(Dataset items)
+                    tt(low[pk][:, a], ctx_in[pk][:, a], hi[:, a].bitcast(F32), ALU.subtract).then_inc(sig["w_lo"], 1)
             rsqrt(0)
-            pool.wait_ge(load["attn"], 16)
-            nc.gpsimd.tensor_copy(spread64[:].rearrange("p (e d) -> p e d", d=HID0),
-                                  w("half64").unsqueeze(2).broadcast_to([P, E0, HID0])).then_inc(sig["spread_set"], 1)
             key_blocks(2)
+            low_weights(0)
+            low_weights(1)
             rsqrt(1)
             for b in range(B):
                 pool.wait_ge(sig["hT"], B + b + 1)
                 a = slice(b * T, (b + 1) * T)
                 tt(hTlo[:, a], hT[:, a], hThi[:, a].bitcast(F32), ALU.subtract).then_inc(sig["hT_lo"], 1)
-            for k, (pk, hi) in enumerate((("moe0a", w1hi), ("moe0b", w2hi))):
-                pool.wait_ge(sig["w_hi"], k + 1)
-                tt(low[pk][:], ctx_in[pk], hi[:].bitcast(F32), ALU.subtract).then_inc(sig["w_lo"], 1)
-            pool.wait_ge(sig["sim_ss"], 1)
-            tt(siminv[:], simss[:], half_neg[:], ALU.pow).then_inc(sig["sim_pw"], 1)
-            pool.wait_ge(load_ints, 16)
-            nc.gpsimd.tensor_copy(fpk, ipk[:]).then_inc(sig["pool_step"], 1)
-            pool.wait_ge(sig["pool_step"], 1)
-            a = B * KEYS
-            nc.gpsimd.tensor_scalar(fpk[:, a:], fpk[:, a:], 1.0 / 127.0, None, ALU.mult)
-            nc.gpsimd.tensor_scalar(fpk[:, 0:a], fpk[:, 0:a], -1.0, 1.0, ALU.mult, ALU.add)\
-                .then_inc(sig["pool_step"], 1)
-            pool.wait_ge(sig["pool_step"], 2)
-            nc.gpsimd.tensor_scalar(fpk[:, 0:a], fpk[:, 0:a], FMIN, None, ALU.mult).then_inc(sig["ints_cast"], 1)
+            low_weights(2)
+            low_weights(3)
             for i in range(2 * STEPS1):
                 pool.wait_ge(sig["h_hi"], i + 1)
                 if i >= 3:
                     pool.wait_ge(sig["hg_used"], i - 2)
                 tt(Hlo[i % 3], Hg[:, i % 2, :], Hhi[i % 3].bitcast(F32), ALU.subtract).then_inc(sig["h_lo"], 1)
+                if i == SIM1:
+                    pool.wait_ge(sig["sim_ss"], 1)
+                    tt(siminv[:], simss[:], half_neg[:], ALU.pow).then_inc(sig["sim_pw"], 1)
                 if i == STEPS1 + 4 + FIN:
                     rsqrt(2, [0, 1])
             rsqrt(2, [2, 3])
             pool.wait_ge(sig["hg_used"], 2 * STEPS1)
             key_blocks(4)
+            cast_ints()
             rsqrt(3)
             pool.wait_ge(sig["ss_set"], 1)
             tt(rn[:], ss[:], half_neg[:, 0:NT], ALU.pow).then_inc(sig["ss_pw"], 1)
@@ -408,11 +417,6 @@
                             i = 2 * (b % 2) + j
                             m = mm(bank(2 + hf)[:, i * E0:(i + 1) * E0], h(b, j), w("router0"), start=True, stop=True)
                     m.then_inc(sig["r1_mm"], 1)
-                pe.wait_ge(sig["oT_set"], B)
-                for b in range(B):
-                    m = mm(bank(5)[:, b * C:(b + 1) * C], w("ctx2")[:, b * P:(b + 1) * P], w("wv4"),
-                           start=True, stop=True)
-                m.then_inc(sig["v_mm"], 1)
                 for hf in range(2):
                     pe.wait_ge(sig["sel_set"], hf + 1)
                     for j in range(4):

--

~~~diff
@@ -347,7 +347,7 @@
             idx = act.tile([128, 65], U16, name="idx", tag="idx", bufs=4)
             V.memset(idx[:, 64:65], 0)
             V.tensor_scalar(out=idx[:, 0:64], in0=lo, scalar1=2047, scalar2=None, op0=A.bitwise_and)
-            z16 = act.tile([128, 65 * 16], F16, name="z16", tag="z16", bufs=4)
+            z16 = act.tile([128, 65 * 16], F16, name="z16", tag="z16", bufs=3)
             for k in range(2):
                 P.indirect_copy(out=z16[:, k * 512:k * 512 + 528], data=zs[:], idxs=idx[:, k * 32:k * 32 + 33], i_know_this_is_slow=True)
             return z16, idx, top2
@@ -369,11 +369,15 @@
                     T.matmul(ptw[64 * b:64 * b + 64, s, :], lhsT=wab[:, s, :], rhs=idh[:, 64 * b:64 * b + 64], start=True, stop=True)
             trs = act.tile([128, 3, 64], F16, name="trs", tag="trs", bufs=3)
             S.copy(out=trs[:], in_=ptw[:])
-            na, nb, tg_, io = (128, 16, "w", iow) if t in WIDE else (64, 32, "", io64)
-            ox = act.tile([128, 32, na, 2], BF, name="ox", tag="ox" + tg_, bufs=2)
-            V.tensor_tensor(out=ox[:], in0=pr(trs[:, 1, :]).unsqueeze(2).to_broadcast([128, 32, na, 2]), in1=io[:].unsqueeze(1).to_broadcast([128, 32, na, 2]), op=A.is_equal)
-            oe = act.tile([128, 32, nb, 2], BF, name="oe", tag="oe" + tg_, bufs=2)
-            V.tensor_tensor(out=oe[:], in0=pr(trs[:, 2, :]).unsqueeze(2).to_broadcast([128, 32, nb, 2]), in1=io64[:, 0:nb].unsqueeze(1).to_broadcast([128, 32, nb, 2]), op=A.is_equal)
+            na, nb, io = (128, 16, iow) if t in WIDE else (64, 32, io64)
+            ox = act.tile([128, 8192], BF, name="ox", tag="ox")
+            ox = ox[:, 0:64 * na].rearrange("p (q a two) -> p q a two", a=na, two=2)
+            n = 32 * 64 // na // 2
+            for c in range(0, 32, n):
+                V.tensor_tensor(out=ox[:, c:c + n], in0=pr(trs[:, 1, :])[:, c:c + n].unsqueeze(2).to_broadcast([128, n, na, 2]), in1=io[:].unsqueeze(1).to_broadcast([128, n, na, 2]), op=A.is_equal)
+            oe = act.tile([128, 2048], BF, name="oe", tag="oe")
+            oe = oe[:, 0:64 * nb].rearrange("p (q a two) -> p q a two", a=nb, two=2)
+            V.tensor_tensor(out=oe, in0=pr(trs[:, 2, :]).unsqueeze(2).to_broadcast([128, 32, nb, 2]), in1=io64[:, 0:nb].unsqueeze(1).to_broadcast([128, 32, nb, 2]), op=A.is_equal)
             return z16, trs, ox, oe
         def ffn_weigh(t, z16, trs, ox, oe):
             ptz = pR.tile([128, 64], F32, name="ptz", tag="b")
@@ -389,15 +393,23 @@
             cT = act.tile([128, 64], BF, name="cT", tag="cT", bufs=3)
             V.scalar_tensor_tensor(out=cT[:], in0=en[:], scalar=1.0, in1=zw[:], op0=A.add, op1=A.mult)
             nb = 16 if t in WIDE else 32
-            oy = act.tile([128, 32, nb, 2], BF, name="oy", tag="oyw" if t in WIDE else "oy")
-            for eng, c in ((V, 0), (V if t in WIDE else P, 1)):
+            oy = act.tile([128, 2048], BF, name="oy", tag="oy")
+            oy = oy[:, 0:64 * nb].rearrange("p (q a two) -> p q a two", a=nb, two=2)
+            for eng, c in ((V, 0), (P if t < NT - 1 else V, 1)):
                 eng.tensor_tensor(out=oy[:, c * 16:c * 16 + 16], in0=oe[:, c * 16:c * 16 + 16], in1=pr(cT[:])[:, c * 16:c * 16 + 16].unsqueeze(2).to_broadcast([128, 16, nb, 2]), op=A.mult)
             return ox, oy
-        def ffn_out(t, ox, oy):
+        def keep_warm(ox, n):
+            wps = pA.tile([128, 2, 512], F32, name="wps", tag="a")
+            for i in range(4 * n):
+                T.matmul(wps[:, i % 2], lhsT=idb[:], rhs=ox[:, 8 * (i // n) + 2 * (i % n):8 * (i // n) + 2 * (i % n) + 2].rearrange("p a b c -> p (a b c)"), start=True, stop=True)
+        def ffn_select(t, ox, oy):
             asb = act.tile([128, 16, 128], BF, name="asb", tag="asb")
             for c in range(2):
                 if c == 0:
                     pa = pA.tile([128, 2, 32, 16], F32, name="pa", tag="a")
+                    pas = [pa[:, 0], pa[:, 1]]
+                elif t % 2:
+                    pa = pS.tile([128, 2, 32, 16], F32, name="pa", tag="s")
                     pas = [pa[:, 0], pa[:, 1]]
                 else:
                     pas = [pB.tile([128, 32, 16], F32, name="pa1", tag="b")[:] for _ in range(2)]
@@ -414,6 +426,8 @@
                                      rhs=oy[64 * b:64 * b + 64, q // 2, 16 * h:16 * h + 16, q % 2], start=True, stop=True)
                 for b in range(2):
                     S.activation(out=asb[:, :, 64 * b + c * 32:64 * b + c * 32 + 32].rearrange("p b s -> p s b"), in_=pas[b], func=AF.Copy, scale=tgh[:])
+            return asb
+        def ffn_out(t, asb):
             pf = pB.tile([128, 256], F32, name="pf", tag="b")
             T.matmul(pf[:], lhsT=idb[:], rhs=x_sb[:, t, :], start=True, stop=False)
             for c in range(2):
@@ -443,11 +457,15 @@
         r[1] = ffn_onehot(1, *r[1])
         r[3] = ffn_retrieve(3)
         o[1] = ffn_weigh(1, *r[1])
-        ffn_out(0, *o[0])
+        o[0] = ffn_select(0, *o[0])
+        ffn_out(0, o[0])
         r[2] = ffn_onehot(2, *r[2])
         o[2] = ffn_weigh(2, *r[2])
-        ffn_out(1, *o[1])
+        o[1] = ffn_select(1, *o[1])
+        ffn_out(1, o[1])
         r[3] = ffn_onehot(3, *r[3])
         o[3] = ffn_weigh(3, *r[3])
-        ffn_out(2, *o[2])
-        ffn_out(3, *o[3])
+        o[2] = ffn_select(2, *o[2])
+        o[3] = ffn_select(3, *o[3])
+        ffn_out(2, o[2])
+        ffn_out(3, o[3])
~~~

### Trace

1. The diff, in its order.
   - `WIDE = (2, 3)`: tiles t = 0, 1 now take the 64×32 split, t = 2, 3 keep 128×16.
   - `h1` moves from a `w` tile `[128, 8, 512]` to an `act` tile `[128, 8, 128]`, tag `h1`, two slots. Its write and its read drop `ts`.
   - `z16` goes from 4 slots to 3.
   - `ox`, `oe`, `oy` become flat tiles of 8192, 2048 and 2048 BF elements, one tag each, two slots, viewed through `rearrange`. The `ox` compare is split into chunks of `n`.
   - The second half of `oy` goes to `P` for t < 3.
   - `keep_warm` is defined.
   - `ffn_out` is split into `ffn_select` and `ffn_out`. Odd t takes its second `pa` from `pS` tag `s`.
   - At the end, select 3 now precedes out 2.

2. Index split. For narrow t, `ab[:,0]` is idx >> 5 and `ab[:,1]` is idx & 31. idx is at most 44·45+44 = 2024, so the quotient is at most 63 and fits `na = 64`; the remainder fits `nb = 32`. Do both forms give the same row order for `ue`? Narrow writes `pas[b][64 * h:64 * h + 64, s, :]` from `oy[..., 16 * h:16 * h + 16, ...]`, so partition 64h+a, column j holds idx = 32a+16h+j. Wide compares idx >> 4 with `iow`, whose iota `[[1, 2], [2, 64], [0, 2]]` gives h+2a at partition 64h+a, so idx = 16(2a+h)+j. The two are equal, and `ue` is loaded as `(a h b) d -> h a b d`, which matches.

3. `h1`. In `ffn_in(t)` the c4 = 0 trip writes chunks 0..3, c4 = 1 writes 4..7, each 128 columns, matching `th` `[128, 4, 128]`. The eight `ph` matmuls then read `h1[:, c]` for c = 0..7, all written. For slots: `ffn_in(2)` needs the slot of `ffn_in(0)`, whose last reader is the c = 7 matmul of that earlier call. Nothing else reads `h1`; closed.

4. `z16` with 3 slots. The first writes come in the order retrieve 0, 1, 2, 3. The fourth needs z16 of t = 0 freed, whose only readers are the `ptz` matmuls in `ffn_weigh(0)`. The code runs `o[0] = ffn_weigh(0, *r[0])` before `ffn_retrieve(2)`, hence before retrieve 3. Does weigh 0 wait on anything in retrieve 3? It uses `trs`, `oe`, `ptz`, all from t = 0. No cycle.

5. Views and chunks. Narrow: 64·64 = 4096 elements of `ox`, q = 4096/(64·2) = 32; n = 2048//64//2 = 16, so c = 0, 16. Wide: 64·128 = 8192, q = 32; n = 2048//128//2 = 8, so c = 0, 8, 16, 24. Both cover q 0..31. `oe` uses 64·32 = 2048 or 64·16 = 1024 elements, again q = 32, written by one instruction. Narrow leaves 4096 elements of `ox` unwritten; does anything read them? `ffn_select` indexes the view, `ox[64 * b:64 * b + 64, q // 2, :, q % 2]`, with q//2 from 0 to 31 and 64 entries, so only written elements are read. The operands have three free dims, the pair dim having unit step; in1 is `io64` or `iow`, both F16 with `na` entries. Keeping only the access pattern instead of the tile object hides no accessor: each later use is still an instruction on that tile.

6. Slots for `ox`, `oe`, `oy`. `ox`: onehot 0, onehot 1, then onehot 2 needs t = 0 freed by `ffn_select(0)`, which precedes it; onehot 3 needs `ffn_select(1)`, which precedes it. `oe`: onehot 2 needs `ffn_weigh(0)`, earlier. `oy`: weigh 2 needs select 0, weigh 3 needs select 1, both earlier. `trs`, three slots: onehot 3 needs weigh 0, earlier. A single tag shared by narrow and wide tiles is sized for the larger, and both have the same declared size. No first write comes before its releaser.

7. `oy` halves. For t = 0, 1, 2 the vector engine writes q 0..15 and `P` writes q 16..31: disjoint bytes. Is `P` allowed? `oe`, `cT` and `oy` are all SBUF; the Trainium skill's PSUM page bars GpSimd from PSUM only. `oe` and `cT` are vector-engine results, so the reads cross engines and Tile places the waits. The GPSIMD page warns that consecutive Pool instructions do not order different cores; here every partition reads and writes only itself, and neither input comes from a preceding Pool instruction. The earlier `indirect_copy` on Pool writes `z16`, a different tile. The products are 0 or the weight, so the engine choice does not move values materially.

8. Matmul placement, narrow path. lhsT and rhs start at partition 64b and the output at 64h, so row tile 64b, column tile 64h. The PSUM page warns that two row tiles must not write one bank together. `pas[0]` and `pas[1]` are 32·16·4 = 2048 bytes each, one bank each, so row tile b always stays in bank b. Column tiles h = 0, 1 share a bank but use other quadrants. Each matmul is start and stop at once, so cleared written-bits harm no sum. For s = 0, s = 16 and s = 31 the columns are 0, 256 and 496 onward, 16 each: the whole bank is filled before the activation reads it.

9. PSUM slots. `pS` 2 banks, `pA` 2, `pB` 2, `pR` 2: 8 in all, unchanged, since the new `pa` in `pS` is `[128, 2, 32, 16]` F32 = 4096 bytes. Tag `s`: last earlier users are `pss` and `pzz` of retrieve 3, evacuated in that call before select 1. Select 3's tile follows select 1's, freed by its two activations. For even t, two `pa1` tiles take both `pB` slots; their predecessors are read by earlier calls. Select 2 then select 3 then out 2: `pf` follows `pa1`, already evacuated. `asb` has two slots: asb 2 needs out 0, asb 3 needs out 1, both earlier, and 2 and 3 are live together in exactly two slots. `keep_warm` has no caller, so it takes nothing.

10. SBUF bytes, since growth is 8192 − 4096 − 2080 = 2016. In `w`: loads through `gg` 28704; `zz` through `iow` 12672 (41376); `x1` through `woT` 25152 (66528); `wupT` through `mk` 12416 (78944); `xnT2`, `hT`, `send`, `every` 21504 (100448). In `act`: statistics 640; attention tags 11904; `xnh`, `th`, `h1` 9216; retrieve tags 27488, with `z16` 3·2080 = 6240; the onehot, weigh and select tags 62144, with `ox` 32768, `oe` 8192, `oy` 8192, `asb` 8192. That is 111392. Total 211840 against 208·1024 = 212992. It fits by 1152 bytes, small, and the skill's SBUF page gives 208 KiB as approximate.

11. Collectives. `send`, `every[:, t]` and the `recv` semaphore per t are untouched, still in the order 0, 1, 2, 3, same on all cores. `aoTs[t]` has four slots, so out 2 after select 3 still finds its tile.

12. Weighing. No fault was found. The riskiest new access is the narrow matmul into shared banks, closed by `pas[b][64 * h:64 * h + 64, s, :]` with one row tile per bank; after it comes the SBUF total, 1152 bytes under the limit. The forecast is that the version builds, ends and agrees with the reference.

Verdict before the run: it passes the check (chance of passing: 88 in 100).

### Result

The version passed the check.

---

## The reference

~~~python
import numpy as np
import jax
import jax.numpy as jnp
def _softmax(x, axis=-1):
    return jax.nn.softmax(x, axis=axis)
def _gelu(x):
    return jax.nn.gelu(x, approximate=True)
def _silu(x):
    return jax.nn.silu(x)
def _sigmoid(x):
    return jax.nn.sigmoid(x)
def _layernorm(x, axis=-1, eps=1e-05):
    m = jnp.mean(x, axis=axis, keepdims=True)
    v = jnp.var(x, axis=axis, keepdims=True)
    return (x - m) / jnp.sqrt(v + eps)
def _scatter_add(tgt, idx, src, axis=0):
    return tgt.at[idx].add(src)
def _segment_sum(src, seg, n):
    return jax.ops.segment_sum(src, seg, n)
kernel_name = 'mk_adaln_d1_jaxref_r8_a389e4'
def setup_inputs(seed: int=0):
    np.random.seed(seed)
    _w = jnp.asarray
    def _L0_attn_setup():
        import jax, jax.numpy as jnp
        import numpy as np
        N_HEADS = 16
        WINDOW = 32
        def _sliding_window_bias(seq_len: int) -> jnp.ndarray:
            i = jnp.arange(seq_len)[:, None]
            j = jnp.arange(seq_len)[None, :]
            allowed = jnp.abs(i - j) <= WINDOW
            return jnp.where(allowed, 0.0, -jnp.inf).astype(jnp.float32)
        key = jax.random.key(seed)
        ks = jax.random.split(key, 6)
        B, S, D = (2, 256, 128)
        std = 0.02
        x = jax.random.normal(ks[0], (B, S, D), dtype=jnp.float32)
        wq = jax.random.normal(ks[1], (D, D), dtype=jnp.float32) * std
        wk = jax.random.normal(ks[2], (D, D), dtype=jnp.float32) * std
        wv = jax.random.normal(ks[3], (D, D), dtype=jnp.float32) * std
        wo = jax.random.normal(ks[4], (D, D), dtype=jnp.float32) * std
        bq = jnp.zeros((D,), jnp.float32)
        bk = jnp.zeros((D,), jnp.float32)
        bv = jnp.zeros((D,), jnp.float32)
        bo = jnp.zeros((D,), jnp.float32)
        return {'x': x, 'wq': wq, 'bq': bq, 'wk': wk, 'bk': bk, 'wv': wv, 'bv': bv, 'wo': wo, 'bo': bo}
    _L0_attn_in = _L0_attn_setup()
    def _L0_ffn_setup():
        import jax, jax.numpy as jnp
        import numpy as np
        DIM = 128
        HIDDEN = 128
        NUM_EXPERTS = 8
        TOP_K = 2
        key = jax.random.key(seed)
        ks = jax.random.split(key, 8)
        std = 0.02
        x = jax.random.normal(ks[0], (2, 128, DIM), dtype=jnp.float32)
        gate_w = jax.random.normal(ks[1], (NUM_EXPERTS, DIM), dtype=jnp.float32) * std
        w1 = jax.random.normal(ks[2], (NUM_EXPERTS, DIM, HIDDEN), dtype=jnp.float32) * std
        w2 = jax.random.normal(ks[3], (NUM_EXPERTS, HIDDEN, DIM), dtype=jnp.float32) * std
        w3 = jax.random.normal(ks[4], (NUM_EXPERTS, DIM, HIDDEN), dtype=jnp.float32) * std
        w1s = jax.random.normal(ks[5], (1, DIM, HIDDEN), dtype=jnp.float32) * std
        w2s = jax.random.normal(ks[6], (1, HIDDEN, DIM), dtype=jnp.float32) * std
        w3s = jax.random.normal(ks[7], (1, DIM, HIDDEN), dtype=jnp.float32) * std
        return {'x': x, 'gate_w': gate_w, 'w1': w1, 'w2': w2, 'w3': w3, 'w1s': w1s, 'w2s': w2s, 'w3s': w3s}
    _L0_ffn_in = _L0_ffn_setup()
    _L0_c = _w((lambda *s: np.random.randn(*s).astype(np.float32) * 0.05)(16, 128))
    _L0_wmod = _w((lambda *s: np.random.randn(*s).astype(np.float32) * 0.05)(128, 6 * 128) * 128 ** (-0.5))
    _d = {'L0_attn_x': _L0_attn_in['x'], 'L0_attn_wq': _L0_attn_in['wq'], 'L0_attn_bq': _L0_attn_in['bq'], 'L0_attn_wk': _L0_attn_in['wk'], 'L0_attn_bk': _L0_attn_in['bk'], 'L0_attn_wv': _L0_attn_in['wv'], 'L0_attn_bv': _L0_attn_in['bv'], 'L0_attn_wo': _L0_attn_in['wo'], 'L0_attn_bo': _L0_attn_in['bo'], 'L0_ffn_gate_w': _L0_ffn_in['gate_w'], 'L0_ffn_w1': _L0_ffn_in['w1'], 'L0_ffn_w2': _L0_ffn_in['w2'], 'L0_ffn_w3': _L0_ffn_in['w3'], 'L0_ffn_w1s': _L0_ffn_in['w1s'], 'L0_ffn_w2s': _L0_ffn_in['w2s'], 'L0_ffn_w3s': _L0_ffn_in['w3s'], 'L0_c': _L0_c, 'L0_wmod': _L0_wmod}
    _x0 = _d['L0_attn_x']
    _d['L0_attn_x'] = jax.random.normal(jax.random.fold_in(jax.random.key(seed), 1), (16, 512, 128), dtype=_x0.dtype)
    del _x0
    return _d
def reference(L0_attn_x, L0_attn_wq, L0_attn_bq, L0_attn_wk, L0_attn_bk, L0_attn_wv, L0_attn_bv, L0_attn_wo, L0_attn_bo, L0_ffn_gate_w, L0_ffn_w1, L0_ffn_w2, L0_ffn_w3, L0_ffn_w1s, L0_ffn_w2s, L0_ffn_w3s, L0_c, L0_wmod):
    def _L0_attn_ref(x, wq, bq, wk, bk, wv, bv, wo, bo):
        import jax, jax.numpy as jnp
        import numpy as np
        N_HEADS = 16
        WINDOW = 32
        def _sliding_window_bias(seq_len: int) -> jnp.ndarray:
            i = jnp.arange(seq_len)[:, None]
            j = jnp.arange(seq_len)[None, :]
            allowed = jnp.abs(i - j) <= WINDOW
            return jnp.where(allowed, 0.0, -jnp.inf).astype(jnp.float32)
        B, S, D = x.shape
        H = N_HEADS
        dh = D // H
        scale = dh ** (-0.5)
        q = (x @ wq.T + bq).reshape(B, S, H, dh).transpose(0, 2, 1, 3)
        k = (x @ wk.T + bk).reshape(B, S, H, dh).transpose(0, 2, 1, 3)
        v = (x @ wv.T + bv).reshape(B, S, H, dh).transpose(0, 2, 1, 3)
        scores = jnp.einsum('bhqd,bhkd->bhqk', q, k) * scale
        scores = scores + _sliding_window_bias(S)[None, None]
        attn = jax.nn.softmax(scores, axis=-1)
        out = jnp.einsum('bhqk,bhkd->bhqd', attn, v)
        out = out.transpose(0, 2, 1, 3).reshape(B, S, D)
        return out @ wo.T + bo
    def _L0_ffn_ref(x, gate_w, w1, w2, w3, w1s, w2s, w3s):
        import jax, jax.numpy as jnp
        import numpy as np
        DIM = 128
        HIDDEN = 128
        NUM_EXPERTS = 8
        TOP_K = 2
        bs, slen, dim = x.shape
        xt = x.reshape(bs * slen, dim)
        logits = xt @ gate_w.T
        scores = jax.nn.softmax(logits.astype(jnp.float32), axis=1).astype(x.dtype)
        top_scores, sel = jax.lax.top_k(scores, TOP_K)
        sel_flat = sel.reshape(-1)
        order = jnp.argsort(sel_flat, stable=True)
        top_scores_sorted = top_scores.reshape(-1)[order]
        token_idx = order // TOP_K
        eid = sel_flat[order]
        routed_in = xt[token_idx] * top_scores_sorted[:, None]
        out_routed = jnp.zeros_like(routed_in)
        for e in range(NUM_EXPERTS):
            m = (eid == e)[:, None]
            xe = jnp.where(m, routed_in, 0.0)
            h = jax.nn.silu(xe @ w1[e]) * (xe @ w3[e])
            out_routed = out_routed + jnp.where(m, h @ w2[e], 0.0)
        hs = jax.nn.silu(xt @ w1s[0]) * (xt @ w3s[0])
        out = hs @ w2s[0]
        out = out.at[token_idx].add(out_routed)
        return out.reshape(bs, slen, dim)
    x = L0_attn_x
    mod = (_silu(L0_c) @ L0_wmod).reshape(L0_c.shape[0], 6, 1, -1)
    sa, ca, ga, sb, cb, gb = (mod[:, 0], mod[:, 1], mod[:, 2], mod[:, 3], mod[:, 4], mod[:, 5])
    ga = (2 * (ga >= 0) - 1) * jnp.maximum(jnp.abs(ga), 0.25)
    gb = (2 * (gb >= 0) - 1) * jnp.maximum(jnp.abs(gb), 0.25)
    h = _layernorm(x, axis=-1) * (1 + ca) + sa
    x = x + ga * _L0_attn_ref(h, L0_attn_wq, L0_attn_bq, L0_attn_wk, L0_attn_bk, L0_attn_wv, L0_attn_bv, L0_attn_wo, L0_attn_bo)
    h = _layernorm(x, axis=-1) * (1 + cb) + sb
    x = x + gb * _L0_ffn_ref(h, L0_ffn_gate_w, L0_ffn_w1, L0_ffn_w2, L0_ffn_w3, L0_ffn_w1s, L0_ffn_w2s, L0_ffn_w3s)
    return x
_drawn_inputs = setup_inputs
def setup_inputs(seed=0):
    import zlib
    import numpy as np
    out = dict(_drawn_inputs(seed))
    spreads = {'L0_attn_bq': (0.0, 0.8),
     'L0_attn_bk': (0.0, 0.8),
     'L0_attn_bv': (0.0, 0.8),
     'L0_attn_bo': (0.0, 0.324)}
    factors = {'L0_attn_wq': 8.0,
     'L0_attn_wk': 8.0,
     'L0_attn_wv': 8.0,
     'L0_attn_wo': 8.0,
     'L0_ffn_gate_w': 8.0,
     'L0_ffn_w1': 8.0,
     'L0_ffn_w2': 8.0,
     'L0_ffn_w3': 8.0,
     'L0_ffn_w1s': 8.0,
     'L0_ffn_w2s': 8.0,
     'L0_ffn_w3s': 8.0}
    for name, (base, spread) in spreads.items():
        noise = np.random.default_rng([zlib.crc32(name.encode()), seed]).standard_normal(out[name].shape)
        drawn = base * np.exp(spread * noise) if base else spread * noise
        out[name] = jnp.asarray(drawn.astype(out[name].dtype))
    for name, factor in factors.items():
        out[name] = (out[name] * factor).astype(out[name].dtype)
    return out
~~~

### Problem to solve
Say the number of lines above that include "closed", and only that.

### Task response
2